- Aim of the task: Your result should be the lines holding the word "append", copied from the entries below.

###

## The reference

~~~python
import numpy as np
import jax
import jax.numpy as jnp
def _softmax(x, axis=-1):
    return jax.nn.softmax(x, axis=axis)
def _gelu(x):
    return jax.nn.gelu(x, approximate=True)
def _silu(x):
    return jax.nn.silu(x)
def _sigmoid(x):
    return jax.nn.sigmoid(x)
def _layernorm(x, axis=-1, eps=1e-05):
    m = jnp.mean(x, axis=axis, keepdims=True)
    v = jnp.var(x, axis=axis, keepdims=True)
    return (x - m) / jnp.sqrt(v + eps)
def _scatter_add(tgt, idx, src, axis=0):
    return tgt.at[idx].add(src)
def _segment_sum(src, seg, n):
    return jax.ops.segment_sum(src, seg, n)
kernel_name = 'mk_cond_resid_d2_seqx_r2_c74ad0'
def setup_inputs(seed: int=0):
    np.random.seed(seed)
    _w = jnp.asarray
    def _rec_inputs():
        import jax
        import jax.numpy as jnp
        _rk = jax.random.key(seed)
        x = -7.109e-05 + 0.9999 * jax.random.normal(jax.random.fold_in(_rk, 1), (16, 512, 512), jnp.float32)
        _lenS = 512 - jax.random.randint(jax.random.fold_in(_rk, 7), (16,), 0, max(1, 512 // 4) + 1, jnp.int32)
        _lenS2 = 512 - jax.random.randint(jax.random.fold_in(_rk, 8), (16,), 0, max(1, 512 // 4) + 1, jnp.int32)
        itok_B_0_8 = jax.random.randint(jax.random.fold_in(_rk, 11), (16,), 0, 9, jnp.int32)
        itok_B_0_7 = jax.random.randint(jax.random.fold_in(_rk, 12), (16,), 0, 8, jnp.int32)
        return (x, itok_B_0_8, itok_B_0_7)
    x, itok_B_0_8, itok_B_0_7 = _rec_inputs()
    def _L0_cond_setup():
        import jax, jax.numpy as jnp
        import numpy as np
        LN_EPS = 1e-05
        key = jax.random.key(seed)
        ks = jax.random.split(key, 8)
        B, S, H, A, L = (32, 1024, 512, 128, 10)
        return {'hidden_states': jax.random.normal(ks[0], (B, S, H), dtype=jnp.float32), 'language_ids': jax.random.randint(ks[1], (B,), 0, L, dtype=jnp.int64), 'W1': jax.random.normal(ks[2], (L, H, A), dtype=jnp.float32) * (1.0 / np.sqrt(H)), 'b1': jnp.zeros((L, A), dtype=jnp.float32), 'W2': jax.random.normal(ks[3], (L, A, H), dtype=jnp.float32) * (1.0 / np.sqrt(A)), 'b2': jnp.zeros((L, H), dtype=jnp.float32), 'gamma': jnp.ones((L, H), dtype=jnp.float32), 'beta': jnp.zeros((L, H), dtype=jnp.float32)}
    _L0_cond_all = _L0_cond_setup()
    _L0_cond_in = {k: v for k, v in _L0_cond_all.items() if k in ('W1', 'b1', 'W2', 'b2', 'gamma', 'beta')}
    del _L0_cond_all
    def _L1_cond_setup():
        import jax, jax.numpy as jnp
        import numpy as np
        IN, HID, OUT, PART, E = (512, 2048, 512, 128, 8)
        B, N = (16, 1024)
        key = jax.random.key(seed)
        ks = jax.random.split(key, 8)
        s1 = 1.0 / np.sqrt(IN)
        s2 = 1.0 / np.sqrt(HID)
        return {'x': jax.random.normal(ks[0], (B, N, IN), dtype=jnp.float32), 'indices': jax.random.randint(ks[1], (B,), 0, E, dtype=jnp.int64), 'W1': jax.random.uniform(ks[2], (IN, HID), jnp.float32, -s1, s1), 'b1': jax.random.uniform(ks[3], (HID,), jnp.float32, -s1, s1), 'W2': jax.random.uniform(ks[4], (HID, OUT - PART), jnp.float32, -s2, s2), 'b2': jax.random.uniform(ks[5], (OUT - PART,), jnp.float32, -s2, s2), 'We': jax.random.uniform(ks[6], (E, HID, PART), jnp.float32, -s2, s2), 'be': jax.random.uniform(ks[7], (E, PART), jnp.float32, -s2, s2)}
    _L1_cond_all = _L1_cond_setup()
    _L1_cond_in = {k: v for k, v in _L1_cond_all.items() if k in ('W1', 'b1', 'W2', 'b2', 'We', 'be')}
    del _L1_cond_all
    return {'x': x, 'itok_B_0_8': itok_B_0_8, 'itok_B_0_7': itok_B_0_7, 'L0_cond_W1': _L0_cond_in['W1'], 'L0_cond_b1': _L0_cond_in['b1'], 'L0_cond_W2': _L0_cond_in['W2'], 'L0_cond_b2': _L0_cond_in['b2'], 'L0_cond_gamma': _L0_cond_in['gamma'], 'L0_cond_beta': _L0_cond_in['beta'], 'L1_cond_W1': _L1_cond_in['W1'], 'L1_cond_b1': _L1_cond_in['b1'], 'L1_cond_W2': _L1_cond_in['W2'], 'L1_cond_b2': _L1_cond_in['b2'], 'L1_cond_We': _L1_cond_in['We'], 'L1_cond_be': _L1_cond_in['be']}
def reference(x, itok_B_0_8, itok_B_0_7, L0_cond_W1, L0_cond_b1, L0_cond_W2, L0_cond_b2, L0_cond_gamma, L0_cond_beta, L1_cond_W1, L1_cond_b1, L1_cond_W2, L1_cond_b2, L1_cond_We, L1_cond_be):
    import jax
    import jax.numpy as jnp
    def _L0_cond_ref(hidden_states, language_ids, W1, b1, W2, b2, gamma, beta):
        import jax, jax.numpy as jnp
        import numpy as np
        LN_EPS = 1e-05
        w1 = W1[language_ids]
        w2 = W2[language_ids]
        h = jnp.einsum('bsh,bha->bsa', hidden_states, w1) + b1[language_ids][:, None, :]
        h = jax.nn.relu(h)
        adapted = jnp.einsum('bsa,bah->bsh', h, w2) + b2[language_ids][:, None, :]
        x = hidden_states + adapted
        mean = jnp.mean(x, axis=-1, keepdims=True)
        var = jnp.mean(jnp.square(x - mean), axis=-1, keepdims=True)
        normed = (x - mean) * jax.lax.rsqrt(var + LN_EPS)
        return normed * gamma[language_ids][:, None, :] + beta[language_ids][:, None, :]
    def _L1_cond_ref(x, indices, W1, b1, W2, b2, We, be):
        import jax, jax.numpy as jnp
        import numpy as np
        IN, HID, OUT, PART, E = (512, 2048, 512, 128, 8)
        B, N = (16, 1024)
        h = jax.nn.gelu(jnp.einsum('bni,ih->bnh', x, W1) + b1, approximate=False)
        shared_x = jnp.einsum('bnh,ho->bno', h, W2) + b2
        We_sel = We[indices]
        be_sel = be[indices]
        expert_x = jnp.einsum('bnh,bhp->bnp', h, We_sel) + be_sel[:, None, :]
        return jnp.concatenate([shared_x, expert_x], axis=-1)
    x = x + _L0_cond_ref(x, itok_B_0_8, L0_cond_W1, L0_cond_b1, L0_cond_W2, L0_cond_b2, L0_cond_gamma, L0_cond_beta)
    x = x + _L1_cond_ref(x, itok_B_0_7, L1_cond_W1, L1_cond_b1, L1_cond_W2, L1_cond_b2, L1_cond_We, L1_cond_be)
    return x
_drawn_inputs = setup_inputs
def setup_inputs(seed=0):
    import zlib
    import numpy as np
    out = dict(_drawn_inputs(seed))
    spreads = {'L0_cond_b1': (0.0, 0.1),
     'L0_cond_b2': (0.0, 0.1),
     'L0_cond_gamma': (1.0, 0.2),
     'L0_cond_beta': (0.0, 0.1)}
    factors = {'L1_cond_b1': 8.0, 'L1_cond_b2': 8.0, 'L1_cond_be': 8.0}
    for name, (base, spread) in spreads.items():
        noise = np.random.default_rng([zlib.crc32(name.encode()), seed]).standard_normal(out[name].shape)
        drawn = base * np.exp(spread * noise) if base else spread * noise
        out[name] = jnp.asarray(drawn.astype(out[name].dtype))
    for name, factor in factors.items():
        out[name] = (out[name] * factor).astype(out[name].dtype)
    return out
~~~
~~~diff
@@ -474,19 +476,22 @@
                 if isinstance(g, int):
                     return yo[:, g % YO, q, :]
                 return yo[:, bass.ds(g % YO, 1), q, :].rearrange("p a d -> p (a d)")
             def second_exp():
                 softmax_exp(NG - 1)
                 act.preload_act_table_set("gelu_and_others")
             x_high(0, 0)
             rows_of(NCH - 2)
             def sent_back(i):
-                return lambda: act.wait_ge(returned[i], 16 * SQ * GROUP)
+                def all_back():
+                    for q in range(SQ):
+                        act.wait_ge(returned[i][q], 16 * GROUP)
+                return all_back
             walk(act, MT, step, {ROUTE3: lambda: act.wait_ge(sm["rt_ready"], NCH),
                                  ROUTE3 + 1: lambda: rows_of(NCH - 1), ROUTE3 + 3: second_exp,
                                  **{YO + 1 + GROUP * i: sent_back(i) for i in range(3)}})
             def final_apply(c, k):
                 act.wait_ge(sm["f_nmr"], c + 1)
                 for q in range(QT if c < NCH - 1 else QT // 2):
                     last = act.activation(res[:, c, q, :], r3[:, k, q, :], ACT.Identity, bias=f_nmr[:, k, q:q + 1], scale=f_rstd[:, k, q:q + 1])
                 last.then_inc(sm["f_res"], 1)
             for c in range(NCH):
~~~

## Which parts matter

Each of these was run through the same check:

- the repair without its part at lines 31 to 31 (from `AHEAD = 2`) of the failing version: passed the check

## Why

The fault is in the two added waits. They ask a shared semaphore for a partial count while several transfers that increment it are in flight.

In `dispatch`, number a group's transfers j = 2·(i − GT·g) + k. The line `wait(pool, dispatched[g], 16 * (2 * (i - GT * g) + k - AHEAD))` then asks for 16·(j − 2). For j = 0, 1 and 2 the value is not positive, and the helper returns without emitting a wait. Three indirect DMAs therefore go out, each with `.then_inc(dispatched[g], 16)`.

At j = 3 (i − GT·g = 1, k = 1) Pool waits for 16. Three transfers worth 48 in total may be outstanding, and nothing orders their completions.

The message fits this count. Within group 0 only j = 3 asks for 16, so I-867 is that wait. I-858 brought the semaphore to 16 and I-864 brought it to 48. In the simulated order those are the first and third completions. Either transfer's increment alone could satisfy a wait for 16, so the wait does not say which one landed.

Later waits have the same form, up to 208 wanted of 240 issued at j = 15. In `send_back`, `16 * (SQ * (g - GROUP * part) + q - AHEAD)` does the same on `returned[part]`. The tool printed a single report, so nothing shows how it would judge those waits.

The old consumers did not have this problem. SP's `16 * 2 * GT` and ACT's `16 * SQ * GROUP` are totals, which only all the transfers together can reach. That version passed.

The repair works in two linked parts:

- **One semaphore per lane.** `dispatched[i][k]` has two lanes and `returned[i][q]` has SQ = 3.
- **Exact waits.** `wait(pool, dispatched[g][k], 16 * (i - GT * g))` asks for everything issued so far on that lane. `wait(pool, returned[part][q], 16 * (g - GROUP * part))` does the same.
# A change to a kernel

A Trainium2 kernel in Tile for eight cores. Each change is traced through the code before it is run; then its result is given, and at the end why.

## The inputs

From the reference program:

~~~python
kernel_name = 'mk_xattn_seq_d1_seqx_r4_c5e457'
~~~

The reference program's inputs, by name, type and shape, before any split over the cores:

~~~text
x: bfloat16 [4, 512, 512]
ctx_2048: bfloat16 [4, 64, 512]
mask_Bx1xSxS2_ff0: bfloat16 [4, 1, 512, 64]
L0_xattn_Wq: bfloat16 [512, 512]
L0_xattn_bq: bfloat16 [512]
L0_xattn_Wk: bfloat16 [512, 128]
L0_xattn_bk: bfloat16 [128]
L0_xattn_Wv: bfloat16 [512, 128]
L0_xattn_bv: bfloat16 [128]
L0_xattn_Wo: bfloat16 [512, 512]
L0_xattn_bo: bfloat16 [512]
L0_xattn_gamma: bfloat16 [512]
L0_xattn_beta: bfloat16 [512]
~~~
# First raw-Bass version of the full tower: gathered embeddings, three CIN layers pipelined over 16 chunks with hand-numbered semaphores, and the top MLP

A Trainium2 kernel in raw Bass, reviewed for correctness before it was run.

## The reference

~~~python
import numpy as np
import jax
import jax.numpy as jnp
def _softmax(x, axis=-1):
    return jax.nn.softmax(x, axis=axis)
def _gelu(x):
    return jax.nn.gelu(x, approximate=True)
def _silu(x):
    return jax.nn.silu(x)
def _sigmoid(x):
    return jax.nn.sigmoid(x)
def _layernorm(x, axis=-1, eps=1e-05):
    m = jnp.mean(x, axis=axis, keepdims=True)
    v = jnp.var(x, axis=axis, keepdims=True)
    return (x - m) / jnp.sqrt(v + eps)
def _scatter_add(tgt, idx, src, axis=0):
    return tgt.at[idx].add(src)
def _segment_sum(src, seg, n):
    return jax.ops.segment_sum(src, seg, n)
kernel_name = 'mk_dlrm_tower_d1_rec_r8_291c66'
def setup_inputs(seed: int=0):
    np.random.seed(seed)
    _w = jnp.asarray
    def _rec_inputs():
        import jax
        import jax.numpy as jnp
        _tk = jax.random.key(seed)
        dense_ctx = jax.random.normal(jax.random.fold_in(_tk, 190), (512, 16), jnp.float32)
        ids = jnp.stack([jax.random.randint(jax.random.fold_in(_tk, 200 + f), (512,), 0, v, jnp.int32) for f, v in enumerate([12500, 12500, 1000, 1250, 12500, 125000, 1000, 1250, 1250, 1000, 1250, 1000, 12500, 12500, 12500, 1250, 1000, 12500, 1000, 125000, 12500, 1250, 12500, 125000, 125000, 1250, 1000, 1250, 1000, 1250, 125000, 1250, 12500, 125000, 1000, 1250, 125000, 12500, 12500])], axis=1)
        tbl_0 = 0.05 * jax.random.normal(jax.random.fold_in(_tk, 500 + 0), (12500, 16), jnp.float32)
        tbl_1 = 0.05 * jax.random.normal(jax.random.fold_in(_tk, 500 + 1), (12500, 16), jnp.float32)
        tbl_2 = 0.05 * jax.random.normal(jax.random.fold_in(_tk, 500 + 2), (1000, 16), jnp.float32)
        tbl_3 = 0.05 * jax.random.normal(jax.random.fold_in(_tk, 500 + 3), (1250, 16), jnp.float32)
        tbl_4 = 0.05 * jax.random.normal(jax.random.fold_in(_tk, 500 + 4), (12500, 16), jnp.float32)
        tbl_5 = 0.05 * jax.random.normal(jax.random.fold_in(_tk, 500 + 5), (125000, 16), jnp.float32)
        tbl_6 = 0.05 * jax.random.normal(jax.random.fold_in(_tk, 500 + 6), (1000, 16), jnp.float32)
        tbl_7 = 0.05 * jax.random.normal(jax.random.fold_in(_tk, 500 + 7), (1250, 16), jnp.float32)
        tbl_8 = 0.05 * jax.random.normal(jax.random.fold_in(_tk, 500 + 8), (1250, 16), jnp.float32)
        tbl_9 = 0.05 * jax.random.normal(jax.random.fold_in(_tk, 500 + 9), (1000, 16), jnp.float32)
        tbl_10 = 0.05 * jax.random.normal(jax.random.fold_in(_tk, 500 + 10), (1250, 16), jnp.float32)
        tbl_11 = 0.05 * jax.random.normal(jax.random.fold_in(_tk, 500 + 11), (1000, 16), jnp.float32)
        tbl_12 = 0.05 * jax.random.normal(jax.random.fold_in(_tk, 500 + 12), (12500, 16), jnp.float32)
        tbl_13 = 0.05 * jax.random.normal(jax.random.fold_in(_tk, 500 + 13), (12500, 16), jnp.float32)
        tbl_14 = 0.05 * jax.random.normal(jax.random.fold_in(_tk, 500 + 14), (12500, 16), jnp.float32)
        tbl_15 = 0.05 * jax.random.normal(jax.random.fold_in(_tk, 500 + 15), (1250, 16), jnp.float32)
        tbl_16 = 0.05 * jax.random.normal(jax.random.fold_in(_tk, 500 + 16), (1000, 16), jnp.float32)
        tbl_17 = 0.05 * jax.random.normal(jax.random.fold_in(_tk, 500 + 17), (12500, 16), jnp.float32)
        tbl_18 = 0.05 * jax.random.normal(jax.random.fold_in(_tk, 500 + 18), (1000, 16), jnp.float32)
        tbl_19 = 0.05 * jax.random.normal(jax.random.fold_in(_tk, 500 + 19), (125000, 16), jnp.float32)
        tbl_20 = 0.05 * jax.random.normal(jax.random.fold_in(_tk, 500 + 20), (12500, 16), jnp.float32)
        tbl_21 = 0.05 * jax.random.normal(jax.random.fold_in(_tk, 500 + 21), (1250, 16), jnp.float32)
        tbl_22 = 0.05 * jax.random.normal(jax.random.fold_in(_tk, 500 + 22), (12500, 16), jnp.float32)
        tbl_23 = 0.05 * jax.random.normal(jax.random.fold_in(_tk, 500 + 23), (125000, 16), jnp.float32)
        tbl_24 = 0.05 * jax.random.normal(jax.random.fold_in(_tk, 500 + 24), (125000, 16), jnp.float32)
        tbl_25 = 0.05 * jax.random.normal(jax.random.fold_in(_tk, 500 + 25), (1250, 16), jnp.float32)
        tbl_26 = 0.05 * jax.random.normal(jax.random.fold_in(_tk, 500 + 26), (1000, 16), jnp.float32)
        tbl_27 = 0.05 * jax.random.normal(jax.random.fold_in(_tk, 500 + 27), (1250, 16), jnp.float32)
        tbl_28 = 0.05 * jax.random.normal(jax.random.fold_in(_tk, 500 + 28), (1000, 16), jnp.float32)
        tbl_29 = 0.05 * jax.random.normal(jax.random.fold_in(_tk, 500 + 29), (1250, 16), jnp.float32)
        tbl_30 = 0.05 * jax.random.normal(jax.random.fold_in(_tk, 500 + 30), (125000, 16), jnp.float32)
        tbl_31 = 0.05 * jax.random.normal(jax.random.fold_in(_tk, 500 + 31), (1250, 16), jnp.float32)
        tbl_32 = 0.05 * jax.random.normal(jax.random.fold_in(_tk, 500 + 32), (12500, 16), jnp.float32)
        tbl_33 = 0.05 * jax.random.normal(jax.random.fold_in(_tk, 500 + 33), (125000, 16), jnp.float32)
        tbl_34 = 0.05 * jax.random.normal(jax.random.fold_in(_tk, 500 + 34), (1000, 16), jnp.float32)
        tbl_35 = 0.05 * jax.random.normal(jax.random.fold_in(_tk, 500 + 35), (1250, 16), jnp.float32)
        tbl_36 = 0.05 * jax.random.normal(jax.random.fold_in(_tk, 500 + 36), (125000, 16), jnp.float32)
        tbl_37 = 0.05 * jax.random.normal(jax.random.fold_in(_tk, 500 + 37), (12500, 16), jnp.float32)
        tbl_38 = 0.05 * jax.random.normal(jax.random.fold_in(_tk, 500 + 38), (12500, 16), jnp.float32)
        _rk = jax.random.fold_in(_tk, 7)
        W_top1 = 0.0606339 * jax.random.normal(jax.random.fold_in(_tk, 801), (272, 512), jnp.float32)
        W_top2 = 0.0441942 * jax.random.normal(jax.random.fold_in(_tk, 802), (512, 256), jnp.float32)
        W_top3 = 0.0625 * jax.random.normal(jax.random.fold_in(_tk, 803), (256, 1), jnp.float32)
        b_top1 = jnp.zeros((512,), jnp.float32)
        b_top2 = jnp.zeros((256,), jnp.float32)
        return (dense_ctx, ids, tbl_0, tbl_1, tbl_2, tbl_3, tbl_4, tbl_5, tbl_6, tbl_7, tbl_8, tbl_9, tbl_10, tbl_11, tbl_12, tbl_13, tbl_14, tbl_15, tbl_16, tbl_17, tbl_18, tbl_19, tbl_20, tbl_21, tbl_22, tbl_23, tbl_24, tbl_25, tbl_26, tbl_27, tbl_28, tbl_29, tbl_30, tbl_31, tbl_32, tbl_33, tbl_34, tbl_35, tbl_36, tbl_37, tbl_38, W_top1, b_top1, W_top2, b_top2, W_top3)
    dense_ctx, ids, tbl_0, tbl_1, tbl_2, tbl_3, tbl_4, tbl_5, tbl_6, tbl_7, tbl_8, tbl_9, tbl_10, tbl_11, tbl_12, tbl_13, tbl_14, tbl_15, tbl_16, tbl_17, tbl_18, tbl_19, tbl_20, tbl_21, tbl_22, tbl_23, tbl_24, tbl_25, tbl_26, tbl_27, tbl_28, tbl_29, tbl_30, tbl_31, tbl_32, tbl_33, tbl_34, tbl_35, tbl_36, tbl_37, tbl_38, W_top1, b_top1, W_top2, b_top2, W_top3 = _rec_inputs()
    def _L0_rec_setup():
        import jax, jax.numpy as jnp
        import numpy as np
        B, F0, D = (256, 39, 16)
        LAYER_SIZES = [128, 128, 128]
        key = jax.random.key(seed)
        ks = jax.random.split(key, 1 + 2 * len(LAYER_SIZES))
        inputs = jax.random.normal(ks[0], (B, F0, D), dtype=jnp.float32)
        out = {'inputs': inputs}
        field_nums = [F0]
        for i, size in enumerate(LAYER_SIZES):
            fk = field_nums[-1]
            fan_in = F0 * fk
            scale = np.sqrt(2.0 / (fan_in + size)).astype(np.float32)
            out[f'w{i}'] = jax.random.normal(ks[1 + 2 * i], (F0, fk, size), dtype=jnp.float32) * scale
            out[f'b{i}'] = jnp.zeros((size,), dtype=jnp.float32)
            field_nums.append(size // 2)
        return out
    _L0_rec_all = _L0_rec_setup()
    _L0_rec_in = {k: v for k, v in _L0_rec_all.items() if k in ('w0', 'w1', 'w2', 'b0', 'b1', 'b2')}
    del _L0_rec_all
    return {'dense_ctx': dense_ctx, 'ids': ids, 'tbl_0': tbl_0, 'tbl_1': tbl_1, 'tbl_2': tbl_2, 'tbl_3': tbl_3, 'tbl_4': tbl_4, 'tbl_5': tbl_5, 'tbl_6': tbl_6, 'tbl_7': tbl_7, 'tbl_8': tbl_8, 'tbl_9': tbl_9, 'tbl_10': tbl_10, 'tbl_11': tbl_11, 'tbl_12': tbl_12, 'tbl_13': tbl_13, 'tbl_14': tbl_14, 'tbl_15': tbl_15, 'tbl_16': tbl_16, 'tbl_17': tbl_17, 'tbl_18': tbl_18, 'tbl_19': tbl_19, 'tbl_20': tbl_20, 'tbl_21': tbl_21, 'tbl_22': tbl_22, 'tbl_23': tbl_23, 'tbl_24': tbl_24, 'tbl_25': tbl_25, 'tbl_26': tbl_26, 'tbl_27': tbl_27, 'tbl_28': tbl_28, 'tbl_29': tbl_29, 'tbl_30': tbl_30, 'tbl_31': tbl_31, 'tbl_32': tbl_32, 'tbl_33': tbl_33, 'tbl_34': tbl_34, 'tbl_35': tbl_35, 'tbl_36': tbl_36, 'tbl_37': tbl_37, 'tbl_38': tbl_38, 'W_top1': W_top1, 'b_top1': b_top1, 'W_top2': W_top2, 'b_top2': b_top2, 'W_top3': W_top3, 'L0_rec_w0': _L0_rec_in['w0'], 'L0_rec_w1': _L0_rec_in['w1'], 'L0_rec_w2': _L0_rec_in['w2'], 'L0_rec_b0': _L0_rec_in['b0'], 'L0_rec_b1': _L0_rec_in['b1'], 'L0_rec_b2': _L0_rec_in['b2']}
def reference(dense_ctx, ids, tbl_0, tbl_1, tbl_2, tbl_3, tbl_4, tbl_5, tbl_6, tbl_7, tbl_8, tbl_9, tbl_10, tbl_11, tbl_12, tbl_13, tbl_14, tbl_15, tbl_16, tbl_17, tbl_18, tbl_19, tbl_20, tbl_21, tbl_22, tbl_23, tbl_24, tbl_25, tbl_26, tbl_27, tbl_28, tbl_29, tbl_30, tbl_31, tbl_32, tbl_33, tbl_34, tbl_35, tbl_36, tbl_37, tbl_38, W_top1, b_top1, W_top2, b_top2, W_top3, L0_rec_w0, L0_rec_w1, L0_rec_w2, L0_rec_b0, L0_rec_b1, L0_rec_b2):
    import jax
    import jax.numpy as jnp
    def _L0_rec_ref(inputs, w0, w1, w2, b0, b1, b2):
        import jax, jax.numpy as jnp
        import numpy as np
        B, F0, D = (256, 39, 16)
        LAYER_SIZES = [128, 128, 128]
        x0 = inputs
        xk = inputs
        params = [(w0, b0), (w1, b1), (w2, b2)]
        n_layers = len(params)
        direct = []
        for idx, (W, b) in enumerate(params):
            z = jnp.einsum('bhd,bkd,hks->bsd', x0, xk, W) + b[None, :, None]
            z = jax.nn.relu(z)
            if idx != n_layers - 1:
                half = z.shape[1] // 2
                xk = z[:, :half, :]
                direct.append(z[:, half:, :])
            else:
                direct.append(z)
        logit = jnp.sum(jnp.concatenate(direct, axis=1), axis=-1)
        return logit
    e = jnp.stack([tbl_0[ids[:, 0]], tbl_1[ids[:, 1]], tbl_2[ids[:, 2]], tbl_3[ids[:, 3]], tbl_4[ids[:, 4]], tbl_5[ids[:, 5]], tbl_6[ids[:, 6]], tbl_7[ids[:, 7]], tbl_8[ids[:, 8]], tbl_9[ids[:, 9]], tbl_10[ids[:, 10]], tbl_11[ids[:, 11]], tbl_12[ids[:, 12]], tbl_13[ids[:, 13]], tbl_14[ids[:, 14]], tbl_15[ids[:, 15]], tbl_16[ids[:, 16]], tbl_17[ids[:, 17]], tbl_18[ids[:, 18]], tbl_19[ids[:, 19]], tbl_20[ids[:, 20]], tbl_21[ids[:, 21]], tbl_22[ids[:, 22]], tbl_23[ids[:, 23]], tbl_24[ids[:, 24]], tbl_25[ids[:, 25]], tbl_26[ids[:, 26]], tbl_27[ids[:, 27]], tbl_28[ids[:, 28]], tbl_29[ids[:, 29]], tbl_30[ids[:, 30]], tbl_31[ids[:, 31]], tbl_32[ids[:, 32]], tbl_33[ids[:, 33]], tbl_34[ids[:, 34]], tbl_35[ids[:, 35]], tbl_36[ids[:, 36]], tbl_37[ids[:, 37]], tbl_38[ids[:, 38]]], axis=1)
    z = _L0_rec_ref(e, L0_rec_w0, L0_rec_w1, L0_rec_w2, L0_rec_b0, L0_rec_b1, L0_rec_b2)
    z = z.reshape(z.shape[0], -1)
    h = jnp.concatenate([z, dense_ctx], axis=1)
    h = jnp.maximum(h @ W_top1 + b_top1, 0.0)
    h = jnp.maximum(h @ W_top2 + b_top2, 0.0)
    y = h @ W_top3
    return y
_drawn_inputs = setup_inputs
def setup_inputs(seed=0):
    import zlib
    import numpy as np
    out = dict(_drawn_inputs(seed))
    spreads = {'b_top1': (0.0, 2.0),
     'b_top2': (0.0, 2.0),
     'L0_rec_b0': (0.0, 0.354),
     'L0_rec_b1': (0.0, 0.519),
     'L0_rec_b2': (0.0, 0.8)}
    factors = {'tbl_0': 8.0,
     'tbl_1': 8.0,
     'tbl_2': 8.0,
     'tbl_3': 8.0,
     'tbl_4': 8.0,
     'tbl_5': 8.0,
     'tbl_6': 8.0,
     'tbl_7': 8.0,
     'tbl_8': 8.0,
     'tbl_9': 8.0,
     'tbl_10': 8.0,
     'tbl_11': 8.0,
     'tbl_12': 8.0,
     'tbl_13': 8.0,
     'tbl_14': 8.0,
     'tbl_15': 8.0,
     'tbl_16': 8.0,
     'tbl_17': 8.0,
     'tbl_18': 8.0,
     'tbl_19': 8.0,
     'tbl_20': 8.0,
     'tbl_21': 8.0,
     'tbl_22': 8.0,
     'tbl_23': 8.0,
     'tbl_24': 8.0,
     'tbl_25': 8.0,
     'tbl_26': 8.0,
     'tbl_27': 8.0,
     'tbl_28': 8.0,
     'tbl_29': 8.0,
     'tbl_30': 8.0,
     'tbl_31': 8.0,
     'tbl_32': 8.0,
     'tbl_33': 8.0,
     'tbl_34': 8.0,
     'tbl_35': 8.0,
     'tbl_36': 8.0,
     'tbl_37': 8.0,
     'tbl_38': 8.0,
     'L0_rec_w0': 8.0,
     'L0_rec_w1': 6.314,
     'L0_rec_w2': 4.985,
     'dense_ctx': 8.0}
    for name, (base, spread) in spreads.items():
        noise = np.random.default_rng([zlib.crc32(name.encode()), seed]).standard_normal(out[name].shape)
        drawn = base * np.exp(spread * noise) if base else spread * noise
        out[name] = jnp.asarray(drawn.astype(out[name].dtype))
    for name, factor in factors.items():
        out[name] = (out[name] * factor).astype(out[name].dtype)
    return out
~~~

###

- Solution for this problem:
            field_nums.append(size // 2)
                direct.append(z[:, half:, :])
                direct.append(z)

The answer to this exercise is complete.